(Beginning of EXCERPTED RECORDS)
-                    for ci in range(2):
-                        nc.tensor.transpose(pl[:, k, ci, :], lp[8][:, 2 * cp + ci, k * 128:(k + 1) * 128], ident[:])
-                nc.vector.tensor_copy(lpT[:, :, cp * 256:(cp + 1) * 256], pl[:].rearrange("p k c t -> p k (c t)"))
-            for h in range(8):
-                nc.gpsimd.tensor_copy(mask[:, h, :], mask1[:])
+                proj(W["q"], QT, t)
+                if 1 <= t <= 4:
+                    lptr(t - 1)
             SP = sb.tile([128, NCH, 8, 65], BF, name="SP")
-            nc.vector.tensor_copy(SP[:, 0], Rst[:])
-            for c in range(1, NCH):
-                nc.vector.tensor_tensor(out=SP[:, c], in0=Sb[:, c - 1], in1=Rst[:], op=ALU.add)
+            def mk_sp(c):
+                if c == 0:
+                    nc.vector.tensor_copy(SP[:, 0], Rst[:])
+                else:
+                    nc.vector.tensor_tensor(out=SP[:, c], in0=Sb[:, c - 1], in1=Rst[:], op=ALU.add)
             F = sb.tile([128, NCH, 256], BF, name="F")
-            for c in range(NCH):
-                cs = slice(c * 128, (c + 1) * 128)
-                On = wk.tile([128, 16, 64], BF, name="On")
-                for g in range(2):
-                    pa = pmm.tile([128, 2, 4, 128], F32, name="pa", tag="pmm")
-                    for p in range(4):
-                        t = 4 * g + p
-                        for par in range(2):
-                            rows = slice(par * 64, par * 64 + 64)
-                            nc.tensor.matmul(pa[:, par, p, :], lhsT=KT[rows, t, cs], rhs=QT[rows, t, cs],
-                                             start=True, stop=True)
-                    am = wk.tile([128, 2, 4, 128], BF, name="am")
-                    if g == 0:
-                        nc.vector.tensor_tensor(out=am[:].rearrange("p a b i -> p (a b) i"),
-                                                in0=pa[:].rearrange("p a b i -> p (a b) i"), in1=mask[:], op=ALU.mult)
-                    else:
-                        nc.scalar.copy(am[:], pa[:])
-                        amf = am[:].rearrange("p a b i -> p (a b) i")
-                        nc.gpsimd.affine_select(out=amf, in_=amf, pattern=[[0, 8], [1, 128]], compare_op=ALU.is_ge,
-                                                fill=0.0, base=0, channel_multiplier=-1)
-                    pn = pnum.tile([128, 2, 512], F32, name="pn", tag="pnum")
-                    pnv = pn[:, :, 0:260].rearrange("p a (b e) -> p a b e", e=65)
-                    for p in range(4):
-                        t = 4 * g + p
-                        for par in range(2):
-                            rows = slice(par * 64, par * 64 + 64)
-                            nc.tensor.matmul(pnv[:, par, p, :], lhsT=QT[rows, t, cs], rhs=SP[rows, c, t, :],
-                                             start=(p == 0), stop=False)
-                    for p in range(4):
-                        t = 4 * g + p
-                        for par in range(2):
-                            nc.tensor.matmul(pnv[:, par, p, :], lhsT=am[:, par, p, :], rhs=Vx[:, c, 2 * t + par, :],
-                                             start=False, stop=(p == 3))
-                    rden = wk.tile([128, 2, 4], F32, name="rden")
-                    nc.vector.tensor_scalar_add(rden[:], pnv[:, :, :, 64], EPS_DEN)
(End of EXCERPTED RECORDS)
(Beginning of EXCERPTED RECORDS)
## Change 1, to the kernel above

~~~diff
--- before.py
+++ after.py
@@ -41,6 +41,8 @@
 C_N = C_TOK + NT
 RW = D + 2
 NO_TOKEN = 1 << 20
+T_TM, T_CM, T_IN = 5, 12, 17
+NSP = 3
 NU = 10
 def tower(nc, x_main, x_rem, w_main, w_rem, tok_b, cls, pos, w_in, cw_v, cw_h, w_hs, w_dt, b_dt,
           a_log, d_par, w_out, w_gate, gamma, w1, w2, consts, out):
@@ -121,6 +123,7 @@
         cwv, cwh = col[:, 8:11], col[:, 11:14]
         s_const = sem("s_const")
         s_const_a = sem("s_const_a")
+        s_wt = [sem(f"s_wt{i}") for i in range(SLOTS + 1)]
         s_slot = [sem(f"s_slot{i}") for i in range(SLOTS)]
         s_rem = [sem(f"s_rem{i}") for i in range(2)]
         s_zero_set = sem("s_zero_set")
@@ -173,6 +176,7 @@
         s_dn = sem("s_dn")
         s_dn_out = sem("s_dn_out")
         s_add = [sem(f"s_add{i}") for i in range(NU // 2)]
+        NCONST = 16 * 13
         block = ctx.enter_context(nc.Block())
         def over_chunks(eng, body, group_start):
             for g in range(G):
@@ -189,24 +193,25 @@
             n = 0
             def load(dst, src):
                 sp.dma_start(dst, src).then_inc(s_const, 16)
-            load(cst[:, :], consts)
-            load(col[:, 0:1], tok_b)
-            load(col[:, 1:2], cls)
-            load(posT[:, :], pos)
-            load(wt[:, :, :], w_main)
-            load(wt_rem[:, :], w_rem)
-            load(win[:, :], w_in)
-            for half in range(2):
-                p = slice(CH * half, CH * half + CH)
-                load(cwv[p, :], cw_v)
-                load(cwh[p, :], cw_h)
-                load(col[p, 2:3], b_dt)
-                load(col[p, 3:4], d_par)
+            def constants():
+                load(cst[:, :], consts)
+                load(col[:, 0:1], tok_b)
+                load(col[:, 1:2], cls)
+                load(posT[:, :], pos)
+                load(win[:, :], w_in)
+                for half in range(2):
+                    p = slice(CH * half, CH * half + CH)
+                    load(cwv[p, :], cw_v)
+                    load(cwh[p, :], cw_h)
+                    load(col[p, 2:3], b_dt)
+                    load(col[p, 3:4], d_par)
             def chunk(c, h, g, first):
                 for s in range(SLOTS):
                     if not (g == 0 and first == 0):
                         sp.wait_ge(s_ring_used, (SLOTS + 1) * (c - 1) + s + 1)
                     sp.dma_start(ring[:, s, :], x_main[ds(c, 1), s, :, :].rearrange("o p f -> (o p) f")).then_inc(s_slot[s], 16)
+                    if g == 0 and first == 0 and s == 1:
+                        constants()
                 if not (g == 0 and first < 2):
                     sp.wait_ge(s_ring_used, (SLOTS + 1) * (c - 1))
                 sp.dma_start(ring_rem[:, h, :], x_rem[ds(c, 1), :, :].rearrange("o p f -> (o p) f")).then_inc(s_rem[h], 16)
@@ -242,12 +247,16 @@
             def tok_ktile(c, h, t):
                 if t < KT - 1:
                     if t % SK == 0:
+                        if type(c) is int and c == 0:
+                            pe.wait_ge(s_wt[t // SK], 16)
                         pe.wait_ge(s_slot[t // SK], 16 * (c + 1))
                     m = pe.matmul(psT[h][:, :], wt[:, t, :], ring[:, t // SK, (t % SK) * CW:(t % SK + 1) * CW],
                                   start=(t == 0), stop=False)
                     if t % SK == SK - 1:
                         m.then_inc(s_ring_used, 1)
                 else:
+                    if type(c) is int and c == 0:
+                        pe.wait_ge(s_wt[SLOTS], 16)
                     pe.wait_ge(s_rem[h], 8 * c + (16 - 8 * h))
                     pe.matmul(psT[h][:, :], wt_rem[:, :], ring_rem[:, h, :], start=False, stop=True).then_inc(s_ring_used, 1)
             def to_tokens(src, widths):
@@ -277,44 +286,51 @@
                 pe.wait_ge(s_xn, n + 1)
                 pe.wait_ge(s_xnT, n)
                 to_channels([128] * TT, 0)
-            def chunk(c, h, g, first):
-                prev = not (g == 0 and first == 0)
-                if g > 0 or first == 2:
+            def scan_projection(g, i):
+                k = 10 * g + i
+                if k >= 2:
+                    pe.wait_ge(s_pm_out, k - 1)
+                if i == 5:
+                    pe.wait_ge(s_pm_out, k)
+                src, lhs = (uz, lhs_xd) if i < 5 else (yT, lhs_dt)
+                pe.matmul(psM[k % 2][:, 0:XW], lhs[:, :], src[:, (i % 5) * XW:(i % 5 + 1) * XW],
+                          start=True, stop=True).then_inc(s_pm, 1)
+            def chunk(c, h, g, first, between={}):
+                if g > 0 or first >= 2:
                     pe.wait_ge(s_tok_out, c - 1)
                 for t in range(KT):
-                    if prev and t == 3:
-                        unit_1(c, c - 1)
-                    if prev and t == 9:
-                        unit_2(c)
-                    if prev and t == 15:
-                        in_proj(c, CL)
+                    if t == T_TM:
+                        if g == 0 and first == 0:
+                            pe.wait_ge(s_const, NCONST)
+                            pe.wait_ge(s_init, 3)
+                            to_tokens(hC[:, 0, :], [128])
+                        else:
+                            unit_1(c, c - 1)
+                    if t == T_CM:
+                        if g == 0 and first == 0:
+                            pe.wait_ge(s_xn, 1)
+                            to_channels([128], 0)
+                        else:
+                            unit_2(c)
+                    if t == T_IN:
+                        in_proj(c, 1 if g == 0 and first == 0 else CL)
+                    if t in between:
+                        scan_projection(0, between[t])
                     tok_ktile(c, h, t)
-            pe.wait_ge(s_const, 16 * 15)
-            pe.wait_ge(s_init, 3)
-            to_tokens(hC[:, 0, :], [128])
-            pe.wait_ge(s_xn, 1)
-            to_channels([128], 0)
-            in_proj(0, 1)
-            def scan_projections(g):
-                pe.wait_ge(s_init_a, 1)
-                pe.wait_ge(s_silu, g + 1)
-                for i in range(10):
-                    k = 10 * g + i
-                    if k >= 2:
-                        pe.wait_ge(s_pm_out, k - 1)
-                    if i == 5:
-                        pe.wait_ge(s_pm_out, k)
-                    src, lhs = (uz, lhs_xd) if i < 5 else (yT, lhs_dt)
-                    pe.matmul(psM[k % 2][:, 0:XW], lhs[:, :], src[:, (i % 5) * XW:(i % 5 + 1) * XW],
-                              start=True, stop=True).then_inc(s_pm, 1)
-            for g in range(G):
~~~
(End of EXCERPTED RECORDS)
TASK TO CARRY OUT: Each line of the data that contains "rden" belongs in the answer.

EXPECTED ANSWER:
-                    rden = wk.tile([128, 2, 4], F32, name="rden")
-                    nc.vector.tensor_scalar_add(rden[:], pnv[:, :, :, 64], EPS_DEN)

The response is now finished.